Starting at the line that contains "12. The If also" and ending at the line that contains "concourse.bass_interp.DeadlockException: Deadlock detected!", the lines below are to be given again exactly, with nothing added.
◆ ◆ ◆ ◆ ◆
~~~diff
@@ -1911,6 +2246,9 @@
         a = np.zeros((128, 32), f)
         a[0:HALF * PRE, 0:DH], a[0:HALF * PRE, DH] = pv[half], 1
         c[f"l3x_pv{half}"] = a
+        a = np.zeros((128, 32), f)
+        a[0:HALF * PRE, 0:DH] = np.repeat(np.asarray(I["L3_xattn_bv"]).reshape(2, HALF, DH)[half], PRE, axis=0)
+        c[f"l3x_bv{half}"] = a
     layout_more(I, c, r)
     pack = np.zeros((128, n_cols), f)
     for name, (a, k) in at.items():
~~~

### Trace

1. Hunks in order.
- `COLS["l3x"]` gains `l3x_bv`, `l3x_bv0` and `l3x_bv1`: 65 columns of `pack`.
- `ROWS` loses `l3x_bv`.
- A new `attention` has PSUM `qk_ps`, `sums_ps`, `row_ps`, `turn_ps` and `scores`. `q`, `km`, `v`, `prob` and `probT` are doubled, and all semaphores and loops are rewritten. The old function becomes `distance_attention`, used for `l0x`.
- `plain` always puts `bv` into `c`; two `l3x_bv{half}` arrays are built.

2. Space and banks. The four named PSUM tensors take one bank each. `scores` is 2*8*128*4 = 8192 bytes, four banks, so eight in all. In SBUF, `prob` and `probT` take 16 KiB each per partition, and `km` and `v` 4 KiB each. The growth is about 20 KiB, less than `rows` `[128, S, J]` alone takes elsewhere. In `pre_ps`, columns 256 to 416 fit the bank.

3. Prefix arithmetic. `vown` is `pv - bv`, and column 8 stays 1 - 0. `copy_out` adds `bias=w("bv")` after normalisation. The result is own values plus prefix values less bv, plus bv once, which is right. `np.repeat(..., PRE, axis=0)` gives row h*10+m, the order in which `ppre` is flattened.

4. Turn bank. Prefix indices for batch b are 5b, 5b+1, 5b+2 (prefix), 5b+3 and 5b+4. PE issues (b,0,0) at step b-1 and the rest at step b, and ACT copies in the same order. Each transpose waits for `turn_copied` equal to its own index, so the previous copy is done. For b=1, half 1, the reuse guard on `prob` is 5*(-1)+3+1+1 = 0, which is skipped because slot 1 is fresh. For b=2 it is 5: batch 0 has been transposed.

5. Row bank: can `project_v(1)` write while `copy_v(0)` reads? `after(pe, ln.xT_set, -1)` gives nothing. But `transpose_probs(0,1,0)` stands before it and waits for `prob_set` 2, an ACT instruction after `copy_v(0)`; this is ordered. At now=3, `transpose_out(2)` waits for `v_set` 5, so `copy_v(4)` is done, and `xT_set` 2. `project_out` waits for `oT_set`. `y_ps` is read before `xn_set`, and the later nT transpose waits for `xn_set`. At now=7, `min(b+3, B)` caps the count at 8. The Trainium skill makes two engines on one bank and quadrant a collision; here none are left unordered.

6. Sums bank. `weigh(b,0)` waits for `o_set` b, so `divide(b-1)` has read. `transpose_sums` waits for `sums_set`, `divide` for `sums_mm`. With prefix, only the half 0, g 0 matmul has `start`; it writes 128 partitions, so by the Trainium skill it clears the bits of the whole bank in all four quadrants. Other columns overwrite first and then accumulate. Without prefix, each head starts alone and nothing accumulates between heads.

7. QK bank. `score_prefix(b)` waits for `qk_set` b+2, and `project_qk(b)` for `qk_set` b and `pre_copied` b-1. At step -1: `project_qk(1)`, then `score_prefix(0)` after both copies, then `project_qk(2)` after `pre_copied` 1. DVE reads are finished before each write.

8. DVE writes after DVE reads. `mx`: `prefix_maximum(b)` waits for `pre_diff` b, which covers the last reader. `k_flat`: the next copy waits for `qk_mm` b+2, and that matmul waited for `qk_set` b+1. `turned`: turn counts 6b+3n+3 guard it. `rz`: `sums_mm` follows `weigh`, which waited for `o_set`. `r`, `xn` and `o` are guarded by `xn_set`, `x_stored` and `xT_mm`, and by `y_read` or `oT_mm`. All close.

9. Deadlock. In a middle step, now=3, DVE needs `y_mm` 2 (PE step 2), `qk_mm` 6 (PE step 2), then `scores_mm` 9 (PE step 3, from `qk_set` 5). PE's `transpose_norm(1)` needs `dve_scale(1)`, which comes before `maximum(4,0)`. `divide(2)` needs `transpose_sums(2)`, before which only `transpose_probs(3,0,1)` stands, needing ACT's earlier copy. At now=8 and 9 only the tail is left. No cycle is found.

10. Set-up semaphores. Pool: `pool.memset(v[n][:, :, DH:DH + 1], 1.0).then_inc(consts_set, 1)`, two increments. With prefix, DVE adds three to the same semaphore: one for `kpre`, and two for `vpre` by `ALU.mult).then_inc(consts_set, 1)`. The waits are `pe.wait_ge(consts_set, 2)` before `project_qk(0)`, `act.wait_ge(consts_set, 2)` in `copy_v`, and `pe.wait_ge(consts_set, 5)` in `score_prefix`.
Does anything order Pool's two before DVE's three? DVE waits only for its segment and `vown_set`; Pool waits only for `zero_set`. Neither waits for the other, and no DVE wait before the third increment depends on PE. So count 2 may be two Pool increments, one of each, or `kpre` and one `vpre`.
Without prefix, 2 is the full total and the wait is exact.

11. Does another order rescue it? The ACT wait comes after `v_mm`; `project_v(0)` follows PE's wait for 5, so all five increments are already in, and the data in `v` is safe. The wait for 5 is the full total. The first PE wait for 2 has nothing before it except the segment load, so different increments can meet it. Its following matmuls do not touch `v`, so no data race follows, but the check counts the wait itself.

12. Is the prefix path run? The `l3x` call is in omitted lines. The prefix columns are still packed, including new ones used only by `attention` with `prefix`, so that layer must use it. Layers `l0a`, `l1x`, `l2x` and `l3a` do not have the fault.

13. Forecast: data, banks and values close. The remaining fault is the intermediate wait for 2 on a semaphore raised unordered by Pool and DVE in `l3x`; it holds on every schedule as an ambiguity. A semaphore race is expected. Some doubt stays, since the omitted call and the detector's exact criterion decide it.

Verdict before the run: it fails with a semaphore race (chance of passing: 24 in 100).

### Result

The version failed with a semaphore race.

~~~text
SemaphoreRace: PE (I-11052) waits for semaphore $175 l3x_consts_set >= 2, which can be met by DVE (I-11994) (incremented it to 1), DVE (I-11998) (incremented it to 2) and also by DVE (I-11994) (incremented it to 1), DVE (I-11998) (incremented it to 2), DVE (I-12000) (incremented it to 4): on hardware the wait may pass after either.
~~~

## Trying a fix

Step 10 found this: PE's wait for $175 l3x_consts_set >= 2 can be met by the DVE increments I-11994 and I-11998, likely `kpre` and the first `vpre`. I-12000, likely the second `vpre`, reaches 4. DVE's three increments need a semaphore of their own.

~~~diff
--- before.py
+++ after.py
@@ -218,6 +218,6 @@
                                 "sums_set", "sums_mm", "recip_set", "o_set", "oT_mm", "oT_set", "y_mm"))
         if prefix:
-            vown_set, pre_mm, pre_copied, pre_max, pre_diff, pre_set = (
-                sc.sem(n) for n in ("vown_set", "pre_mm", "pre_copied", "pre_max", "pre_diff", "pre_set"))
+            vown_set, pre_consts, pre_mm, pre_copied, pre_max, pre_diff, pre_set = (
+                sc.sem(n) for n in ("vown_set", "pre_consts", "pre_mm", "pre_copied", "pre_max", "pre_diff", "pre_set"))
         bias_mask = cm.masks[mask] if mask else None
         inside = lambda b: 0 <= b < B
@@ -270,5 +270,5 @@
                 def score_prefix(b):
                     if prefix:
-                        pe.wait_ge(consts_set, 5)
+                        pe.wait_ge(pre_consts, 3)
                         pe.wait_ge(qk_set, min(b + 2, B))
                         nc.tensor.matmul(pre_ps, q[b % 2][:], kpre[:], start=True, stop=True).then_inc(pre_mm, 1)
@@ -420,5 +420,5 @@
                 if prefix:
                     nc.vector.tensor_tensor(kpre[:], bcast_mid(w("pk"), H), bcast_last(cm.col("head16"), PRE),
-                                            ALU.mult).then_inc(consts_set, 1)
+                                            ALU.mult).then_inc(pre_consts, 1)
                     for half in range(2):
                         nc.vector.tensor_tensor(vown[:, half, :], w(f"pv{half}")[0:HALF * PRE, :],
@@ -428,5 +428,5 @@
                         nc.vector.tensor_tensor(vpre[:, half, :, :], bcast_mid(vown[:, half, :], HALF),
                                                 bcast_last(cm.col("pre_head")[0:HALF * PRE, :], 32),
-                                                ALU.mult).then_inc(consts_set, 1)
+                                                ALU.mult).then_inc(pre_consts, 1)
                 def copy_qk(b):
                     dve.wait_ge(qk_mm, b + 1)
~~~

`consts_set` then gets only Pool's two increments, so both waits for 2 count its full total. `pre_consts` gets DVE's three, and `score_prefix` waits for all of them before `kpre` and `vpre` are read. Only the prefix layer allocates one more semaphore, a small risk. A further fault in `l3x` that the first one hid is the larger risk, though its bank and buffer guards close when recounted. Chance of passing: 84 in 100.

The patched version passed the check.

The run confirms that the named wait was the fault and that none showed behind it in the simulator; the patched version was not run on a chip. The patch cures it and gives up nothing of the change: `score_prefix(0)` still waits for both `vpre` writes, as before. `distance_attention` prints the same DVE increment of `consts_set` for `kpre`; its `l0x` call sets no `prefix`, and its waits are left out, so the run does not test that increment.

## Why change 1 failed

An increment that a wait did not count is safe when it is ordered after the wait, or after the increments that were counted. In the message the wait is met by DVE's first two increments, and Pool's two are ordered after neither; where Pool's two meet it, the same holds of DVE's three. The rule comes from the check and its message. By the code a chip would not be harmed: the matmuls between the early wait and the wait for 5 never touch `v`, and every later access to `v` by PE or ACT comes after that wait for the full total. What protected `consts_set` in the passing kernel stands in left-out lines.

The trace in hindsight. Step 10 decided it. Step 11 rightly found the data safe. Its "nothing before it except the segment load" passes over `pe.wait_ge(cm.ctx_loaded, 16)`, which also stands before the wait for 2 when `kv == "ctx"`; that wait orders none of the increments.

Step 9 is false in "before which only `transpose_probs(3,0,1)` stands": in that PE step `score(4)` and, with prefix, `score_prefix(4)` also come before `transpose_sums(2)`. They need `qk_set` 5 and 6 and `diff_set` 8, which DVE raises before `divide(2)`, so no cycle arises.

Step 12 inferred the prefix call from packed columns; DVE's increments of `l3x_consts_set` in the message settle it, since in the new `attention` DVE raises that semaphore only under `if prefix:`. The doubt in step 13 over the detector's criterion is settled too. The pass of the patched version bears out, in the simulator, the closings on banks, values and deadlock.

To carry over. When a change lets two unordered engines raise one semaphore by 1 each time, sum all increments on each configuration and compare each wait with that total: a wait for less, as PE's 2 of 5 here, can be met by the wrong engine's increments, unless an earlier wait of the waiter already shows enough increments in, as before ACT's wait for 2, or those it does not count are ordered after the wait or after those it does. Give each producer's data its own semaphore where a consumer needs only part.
◆ ◆ ◆ ◆ ◆
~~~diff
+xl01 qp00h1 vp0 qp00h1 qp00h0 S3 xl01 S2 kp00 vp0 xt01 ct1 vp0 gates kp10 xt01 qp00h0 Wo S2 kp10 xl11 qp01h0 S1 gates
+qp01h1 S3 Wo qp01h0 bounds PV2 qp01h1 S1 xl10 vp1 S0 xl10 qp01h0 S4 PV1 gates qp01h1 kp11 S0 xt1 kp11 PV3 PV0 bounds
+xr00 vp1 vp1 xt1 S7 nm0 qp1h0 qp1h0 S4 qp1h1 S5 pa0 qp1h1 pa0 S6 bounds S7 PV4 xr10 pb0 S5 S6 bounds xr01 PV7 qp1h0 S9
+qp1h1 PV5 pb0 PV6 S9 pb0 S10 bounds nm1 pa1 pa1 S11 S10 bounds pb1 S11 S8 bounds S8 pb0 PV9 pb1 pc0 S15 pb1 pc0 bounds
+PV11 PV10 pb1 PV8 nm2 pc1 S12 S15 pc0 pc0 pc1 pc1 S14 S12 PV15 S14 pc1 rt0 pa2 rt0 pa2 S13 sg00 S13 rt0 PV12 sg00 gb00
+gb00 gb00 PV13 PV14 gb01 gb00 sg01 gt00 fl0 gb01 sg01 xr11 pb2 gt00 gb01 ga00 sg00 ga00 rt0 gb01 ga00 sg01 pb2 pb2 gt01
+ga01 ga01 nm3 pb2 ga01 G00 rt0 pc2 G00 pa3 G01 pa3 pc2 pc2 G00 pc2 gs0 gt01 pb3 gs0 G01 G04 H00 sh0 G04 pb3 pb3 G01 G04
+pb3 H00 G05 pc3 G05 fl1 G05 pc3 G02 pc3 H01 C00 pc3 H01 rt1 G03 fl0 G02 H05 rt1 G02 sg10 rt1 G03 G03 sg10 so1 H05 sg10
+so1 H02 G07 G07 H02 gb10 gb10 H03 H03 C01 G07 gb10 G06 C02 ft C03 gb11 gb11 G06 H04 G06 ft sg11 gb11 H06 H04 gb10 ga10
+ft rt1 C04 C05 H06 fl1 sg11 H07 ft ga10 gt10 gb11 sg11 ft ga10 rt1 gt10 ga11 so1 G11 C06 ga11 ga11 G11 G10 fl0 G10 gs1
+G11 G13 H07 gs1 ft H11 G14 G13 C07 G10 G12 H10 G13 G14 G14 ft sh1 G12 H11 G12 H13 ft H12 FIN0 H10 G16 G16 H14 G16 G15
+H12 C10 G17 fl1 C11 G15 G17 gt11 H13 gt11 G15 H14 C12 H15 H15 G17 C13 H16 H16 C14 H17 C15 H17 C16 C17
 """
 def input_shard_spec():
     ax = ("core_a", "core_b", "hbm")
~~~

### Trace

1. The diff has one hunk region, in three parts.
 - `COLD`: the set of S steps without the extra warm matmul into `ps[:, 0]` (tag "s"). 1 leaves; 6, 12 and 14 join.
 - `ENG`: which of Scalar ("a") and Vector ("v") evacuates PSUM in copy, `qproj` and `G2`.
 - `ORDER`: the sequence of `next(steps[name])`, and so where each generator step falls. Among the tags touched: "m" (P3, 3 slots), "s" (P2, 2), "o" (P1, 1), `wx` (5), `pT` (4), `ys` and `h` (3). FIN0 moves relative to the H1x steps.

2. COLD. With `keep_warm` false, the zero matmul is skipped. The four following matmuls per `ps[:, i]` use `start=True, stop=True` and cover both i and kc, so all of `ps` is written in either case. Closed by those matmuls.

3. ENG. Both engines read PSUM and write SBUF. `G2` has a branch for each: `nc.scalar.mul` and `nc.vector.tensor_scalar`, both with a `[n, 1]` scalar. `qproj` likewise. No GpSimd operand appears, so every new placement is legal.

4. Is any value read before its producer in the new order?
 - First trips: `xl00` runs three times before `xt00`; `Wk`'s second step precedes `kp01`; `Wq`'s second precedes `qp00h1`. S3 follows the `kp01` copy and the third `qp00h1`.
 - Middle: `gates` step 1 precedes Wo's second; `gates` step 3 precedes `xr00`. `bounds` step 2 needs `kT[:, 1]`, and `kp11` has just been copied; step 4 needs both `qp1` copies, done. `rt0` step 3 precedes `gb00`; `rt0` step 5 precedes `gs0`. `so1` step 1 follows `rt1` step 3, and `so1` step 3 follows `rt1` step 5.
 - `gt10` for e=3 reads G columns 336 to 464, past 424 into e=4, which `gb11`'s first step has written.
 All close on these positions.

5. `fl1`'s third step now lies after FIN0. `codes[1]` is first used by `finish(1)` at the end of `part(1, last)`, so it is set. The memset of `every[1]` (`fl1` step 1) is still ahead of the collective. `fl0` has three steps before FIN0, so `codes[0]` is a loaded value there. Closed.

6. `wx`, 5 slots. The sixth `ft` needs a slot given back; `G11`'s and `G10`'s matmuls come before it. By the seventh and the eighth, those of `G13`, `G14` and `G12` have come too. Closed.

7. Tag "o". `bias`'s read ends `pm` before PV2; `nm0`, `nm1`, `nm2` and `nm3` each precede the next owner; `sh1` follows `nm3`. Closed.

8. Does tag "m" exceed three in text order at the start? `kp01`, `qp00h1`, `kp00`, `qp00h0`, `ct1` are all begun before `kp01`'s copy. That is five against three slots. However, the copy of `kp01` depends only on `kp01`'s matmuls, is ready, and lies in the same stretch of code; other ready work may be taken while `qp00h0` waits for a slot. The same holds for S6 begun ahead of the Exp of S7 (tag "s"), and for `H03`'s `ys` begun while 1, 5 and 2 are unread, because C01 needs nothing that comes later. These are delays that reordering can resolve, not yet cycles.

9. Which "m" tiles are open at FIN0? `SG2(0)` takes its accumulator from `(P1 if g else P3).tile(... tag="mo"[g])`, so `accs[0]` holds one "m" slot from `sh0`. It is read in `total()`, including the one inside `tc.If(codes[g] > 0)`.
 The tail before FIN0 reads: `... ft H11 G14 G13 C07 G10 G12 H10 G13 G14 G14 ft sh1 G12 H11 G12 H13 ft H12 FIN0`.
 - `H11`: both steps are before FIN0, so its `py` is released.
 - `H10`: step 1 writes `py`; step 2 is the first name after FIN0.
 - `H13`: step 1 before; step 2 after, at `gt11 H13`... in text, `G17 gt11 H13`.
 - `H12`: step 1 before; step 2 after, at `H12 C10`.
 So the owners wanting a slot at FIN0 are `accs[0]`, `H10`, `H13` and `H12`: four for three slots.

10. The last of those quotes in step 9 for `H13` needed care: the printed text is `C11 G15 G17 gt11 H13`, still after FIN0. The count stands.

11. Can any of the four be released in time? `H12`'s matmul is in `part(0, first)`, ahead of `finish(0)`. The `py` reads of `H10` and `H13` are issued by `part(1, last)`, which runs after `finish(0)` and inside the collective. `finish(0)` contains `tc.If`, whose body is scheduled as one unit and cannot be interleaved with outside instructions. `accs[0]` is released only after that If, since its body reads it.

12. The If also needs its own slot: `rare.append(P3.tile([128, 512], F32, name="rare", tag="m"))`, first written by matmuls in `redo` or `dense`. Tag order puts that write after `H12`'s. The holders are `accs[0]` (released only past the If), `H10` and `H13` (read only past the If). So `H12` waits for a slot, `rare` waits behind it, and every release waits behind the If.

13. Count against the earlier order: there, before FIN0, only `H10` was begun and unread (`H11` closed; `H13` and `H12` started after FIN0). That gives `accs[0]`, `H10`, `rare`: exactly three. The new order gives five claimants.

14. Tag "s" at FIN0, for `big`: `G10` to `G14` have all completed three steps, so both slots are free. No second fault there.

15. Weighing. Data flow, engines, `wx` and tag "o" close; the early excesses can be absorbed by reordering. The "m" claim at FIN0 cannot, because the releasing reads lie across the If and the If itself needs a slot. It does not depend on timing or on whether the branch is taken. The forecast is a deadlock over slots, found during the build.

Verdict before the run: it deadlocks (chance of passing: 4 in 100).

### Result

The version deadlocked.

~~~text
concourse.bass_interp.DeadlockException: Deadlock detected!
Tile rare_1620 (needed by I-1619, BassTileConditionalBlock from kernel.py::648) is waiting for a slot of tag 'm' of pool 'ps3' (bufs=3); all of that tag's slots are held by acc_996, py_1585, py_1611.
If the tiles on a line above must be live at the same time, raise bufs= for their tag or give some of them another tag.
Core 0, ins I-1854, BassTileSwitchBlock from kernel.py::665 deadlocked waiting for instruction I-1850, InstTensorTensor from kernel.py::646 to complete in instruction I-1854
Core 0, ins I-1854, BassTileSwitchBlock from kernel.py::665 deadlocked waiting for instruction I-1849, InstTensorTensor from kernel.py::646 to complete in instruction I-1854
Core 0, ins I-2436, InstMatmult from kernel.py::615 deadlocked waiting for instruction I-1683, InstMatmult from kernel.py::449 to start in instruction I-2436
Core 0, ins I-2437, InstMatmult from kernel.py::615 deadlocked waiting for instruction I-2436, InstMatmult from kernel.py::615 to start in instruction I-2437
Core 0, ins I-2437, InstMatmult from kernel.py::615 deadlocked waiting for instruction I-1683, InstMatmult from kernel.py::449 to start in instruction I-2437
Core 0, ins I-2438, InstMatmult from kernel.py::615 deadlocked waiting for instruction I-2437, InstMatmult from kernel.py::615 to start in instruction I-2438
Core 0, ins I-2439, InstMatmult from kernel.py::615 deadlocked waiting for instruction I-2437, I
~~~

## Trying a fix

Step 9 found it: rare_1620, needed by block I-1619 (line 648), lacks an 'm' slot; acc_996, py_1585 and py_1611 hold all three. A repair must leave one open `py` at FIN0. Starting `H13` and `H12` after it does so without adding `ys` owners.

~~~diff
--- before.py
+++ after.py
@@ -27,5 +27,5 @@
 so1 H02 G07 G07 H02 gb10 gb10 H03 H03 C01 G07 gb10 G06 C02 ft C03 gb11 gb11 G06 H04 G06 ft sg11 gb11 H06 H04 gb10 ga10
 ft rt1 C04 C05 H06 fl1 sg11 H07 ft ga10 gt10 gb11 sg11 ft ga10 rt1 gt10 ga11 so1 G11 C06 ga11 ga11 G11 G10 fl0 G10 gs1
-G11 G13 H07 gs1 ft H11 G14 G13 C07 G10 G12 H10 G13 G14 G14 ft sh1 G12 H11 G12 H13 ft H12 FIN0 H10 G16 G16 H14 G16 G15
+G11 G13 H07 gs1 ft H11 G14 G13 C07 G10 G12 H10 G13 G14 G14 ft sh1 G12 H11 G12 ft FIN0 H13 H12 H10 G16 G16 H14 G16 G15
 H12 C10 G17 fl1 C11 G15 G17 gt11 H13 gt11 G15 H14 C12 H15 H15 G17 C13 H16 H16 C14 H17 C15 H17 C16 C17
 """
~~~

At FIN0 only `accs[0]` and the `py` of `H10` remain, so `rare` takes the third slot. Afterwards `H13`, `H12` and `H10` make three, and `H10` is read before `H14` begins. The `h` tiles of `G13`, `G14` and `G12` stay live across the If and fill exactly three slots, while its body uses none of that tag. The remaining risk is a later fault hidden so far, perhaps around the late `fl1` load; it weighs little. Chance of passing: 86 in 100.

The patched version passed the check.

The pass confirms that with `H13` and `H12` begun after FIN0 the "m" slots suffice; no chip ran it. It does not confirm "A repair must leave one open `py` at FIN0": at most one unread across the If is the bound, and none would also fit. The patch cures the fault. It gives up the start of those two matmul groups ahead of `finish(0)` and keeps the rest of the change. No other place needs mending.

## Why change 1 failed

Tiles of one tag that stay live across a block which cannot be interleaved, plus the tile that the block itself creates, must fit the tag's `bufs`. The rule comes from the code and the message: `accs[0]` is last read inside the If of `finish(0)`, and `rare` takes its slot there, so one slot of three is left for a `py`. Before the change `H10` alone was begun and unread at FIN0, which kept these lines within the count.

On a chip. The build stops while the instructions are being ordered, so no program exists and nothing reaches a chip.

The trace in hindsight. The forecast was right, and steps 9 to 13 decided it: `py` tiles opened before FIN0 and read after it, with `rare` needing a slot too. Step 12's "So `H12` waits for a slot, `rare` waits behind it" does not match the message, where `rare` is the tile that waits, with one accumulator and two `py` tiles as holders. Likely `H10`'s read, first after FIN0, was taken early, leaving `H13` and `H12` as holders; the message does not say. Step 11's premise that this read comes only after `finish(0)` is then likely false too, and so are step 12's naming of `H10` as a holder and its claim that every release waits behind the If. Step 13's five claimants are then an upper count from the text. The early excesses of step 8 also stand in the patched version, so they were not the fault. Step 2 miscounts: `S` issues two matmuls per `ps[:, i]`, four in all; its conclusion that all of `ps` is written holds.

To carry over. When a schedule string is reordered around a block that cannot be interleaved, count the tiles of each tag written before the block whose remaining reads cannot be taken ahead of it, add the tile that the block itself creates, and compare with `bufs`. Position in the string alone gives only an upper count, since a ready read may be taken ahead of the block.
◆ ◆ ◆ ◆ ◆
[EXERCISE OUTPUT]
12. The If also needs its own slot: `rare.append(P3.tile([128, 512], F32, name="rare", tag="m"))`, first written by matmuls in `redo` or `dense`. Tag order puts that write after `H12`'s. The holders are `accs[0]` (released only past the If), `H10` and `H13` (read only past the If). So `H12` waits for a slot, `rare` waits behind it, and every release waits behind the If.

13. Count against the earlier order: there, before FIN0, only `H10` was begun and unread (`H11` closed; `H13` and `H12` started after FIN0). That gives `accs[0]`, `H10`, `rare`: exactly three. The new order gives five claimants.

14. Tag "s" at FIN0, for `big`: `G10` to `G14` have all completed three steps, so both slots are free. No second fault there.

15. Weighing. Data flow, engines, `wx` and tag "o" close; the early excesses can be absorbed by reordering. The "m" claim at FIN0 cannot, because the releasing reads lie across the If and the If itself needs a slot. It does not depend on timing or on whether the branch is taken. The forecast is a deadlock over slots, found during the build.

Verdict before the run: it deadlocks (chance of passing: 4 in 100).

### Result

The version deadlocked.

~~~text
concourse.bass_interp.DeadlockException: Deadlock detected!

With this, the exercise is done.